<<<<

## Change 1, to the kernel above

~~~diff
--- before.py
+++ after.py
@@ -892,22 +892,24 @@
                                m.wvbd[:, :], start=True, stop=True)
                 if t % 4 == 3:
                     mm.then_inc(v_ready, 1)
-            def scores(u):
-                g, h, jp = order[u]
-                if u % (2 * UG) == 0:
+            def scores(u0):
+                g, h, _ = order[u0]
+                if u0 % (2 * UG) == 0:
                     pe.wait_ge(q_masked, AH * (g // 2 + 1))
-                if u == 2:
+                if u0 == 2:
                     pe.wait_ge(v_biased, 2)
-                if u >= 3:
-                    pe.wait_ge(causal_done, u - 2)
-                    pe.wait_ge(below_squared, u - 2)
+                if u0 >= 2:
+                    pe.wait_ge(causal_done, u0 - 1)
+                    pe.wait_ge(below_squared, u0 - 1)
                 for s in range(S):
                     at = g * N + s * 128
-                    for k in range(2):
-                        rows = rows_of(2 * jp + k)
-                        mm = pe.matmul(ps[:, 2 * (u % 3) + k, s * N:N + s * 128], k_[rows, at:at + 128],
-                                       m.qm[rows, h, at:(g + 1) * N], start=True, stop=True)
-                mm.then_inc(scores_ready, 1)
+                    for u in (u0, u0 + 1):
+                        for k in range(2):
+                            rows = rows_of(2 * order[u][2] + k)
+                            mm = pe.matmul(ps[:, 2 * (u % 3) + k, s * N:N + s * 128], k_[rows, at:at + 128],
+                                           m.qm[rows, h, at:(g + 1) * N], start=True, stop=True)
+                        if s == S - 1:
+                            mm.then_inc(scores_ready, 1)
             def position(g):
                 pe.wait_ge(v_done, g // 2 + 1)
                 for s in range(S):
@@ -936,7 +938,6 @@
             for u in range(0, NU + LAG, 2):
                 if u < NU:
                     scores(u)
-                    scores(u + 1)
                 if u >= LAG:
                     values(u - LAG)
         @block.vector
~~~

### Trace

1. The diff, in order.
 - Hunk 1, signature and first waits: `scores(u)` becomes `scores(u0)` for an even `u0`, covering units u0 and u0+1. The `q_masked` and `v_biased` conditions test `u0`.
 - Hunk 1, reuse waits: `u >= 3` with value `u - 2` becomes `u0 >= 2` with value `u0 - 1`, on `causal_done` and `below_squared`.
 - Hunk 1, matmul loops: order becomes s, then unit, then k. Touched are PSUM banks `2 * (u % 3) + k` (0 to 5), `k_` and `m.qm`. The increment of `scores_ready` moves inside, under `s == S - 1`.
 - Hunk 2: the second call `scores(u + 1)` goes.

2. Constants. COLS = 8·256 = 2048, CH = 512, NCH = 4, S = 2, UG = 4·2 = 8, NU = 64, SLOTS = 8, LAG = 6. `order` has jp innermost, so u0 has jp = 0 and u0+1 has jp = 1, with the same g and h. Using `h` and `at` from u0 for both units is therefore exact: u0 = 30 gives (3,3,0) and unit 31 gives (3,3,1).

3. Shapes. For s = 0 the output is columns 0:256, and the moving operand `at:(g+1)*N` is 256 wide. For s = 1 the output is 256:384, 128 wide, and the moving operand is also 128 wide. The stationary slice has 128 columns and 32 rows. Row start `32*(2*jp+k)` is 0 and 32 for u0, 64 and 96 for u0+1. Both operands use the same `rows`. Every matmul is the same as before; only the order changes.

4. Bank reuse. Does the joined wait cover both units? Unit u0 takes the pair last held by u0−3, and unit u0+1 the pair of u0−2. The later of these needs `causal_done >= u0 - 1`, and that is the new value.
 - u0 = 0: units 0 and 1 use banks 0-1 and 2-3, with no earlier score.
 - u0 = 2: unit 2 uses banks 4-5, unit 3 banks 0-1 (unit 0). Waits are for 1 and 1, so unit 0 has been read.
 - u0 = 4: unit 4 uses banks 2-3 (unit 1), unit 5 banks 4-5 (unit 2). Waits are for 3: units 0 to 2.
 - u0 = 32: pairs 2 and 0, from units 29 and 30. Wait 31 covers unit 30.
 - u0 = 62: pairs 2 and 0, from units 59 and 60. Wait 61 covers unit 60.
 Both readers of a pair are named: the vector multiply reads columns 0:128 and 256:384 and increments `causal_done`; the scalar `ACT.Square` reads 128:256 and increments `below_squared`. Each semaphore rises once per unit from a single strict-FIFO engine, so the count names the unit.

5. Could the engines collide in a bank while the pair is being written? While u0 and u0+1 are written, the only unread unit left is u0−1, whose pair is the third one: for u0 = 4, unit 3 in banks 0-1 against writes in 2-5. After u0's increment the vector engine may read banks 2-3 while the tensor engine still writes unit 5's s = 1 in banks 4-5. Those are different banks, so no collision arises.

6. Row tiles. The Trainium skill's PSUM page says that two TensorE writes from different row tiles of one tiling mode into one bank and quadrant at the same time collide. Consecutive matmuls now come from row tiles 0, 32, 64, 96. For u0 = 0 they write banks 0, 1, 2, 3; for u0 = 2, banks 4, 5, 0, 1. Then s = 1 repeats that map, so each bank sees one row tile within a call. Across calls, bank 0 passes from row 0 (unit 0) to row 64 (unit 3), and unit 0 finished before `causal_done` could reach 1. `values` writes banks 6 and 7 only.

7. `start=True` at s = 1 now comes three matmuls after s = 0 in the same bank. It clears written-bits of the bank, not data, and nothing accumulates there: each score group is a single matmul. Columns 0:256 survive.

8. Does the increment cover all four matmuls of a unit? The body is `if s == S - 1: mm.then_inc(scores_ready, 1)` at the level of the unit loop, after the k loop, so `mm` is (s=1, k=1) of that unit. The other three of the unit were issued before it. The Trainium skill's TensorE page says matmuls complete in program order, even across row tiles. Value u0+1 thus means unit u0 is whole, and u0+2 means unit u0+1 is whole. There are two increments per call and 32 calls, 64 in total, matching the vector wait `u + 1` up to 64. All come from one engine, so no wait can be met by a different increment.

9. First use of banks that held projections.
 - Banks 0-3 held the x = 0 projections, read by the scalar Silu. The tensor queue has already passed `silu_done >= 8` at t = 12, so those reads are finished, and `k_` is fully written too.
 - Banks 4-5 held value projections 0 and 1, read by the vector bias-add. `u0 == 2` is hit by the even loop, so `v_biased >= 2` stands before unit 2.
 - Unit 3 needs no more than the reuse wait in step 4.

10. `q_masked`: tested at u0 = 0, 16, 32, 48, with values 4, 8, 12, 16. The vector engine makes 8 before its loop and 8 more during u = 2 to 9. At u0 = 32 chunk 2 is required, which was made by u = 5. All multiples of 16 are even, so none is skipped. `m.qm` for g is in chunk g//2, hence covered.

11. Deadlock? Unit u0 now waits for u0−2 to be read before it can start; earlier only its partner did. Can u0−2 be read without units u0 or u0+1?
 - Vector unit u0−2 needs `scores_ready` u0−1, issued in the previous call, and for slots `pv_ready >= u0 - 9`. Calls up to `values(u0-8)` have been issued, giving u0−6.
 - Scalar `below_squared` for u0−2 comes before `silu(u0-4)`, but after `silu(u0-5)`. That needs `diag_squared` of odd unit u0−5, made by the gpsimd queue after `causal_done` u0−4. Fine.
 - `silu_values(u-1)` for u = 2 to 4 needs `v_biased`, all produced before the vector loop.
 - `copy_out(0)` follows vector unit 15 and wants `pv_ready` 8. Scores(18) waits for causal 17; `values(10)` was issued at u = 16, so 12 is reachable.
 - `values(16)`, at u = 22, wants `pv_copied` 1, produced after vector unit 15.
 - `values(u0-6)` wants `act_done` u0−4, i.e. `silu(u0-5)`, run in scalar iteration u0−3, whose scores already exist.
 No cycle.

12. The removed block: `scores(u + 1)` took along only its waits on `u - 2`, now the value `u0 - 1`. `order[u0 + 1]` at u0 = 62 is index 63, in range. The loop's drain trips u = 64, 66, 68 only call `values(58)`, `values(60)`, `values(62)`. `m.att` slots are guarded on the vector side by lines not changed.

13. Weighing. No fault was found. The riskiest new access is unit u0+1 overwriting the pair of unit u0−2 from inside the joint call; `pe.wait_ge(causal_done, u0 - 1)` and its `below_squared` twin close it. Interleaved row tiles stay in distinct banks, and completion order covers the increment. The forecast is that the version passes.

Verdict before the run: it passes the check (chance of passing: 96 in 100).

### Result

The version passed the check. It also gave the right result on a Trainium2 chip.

>>>>

▶ **AIM OF THE TASK**
From the records above, extract exactly and only the lines that begin at the line with "- Hunk 1, reuse" and stop after the line with "- u0 = 62: pairs".

▶ **RESPONSE BELOW**
 - Hunk 1, reuse waits: `u >= 3` with value `u - 2` becomes `u0 >= 2` with value `u0 - 1`, on `causal_done` and `below_squared`.
 - Hunk 1, matmul loops: order becomes s, then unit, then k. Touched are PSUM banks `2 * (u % 3) + k` (0 to 5), `k_` and `m.qm`. The increment of `scores_ready` moves inside, under `s == S - 1`.
 - Hunk 2: the second call `scores(u + 1)` goes.

2. Constants. COLS = 8·256 = 2048, CH = 512, NCH = 4, S = 2, UG = 4·2 = 8, NU = 64, SLOTS = 8, LAG = 6. `order` has jp innermost, so u0 has jp = 0 and u0+1 has jp = 1, with the same g and h. Using `h` and `at` from u0 for both units is therefore exact: u0 = 30 gives (3,3,0) and unit 31 gives (3,3,1).

3. Shapes. For s = 0 the output is columns 0:256, and the moving operand `at:(g+1)*N` is 256 wide. For s = 1 the output is 256:384, 128 wide, and the moving operand is also 128 wide. The stationary slice has 128 columns and 32 rows. Row start `32*(2*jp+k)` is 0 and 32 for u0, 64 and 96 for u0+1. Both operands use the same `rows`. Every matmul is the same as before; only the order changes.

4. Bank reuse. Does the joined wait cover both units? Unit u0 takes the pair last held by u0−3, and unit u0+1 the pair of u0−2. The later of these needs `causal_done >= u0 - 1`, and that is the new value.
 - u0 = 0: units 0 and 1 use banks 0-1 and 2-3, with no earlier score.
 - u0 = 2: unit 2 uses banks 4-5, unit 3 banks 0-1 (unit 0). Waits are for 1 and 1, so unit 0 has been read.
 - u0 = 4: unit 4 uses banks 2-3 (unit 1), unit 5 banks 4-5 (unit 2). Waits are for 3: units 0 to 2.
 - u0 = 32: pairs 2 and 0, from units 29 and 30. Wait 31 covers unit 30.
 - u0 = 62: pairs 2 and 0, from units 59 and 60. Wait 61 covers unit 60.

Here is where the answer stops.